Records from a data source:
Start of Block
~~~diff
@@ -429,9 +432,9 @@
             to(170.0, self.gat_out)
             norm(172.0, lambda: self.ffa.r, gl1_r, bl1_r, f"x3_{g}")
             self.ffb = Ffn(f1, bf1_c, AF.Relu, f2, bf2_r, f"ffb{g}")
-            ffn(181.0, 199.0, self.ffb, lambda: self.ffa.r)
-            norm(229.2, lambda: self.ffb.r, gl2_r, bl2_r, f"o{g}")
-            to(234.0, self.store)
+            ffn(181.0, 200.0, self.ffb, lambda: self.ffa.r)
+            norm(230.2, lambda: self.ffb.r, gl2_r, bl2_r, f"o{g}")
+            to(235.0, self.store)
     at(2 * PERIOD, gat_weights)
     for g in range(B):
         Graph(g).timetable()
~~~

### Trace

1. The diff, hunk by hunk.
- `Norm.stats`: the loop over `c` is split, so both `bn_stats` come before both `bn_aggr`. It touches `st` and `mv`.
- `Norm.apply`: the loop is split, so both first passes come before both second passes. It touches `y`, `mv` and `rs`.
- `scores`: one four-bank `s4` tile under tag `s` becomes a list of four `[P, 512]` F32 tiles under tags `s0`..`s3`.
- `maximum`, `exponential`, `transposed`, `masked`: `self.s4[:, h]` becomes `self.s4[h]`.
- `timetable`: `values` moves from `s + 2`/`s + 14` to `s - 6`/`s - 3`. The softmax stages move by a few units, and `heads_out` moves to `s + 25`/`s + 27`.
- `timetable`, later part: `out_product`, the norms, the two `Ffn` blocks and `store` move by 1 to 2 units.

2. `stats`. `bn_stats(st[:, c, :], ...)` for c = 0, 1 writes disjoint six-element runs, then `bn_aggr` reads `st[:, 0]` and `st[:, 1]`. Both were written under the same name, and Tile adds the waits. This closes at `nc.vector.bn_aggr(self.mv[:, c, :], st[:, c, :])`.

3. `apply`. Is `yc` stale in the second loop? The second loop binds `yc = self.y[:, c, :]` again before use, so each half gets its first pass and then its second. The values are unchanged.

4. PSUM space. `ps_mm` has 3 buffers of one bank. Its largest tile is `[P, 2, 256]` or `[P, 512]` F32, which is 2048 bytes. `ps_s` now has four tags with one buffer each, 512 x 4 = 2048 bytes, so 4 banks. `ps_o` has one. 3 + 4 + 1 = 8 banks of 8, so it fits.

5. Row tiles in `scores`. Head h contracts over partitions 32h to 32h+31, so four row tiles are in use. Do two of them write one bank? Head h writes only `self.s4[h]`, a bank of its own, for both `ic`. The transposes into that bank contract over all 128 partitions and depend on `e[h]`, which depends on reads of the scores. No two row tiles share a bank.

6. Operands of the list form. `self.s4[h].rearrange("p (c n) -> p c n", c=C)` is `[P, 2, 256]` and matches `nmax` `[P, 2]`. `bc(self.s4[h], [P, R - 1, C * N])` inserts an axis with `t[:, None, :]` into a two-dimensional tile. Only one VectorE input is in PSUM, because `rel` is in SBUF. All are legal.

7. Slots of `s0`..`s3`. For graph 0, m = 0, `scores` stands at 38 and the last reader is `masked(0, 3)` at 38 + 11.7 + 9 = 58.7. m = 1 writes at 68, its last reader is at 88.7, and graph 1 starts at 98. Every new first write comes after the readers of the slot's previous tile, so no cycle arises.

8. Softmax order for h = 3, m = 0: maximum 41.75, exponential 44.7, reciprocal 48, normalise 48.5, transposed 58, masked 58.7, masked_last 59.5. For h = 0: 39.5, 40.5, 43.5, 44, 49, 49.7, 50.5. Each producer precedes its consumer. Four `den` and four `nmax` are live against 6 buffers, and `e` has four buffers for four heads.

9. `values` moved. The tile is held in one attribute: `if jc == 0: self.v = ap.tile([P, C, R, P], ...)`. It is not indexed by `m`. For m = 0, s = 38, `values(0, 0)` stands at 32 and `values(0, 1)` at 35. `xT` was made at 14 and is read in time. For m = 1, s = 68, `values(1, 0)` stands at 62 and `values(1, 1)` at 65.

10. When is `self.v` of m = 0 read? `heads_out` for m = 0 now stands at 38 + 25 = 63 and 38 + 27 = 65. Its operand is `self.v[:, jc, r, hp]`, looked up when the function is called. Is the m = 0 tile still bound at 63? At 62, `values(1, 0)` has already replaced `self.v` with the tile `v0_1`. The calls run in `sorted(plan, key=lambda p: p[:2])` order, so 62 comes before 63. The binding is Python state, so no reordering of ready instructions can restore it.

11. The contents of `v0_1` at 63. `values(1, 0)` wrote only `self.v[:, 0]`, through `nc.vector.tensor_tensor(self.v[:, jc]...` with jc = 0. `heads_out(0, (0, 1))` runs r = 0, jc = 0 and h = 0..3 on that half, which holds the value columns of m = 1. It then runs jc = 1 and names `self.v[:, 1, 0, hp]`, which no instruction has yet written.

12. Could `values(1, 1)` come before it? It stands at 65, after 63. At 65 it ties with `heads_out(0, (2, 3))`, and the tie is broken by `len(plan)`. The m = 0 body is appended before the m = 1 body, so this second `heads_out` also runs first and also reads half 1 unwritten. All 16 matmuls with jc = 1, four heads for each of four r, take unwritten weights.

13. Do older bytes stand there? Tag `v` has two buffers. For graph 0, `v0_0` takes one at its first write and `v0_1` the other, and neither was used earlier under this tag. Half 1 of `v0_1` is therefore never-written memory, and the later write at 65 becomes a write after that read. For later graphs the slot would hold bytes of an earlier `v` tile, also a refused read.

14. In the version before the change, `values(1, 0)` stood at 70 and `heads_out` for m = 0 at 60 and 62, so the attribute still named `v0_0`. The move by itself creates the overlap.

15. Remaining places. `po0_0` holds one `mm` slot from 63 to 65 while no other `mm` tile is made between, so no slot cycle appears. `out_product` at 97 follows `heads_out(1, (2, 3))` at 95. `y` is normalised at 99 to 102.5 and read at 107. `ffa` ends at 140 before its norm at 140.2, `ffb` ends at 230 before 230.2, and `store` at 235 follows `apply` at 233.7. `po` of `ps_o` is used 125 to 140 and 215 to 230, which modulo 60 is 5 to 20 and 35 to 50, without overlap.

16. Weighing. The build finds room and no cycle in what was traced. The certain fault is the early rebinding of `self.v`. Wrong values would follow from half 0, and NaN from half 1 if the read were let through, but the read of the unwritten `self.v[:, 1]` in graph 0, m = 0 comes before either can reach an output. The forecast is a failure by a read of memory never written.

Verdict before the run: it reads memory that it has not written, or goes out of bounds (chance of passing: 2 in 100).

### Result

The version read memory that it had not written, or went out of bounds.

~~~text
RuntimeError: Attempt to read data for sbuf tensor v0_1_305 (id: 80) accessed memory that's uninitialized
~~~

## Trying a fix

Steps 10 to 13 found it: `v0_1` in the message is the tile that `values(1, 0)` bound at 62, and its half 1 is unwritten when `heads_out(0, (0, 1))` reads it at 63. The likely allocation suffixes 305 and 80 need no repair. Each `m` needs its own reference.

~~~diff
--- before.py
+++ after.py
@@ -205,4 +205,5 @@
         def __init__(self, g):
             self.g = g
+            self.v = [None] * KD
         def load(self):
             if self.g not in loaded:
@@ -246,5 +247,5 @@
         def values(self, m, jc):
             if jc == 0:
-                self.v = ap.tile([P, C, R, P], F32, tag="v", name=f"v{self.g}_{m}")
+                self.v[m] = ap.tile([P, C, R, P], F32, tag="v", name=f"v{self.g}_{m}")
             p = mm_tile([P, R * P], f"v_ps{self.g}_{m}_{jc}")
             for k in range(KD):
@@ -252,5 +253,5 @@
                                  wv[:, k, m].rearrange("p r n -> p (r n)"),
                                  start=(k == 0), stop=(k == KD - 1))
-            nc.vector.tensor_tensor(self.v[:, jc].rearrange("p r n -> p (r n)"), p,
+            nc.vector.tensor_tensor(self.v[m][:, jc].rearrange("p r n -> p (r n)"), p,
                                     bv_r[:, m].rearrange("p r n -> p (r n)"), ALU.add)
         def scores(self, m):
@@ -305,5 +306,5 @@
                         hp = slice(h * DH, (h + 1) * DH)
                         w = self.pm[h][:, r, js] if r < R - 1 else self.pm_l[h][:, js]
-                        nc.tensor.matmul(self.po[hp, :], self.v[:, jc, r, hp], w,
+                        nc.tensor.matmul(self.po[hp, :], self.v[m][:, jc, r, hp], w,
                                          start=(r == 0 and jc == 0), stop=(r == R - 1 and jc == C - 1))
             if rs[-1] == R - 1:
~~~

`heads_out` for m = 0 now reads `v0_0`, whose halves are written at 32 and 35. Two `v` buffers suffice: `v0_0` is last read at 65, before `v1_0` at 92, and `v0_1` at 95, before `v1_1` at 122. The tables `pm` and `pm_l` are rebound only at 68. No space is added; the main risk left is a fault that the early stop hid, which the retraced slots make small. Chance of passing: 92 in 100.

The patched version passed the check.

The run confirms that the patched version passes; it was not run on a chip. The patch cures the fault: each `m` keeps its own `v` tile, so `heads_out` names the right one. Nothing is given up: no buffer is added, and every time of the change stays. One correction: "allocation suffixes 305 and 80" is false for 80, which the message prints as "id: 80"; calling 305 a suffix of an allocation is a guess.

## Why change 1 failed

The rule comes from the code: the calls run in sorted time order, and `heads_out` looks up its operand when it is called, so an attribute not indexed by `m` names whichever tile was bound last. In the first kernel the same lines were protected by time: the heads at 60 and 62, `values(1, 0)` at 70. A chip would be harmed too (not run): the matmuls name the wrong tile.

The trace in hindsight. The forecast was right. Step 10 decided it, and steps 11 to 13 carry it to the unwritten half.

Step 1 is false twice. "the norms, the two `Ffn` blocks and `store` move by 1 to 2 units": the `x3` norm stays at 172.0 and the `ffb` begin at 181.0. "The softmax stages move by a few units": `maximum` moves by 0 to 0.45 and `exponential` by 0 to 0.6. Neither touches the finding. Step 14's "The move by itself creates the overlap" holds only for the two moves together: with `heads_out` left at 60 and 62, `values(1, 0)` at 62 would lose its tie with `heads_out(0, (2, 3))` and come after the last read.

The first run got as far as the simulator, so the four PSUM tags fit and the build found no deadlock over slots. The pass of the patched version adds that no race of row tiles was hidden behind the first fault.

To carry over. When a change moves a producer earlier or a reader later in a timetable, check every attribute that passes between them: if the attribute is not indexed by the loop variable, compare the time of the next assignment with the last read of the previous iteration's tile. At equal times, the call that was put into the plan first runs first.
End of Block
PROBLEM TO SOLVE »
Write out exactly the lines above between the line with "11. The contents" and the line with "13. Do older", inclusive, and nothing beyond them.

ANSWER TO THIS TASK »
11. The contents of `v0_1` at 63. `values(1, 0)` wrote only `self.v[:, 0]`, through `nc.vector.tensor_tensor(self.v[:, jc]...` with jc = 0. `heads_out(0, (0, 1))` runs r = 0, jc = 0 and h = 0..3 on that half, which holds the value columns of m = 1. It then runs jc = 1 and names `self.v[:, 1, 0, hp]`, which no instruction has yet written.

12. Could `values(1, 1)` come before it? It stands at 65, after 63. At 65 it ties with `heads_out(0, (2, 3))`, and the tie is broken by `len(plan)`. The m = 0 body is appended before the m = 1 body, so this second `heads_out` also runs first and also reads half 1 unwritten. All 16 matmuls with jc = 1, four heads for each of four r, take unwritten weights.

13. Do older bytes stand there? Tag `v` has two buffers. For graph 0, `v0_0` takes one at its first write and `v0_1` the other, and neither was used earlier under this tag. Half 1 of `v0_1` is therefore never-written memory, and the later write at 65 becomes a write after that read. For later graphs the slot would hold bytes of an earlier `v` tile, also a refused read.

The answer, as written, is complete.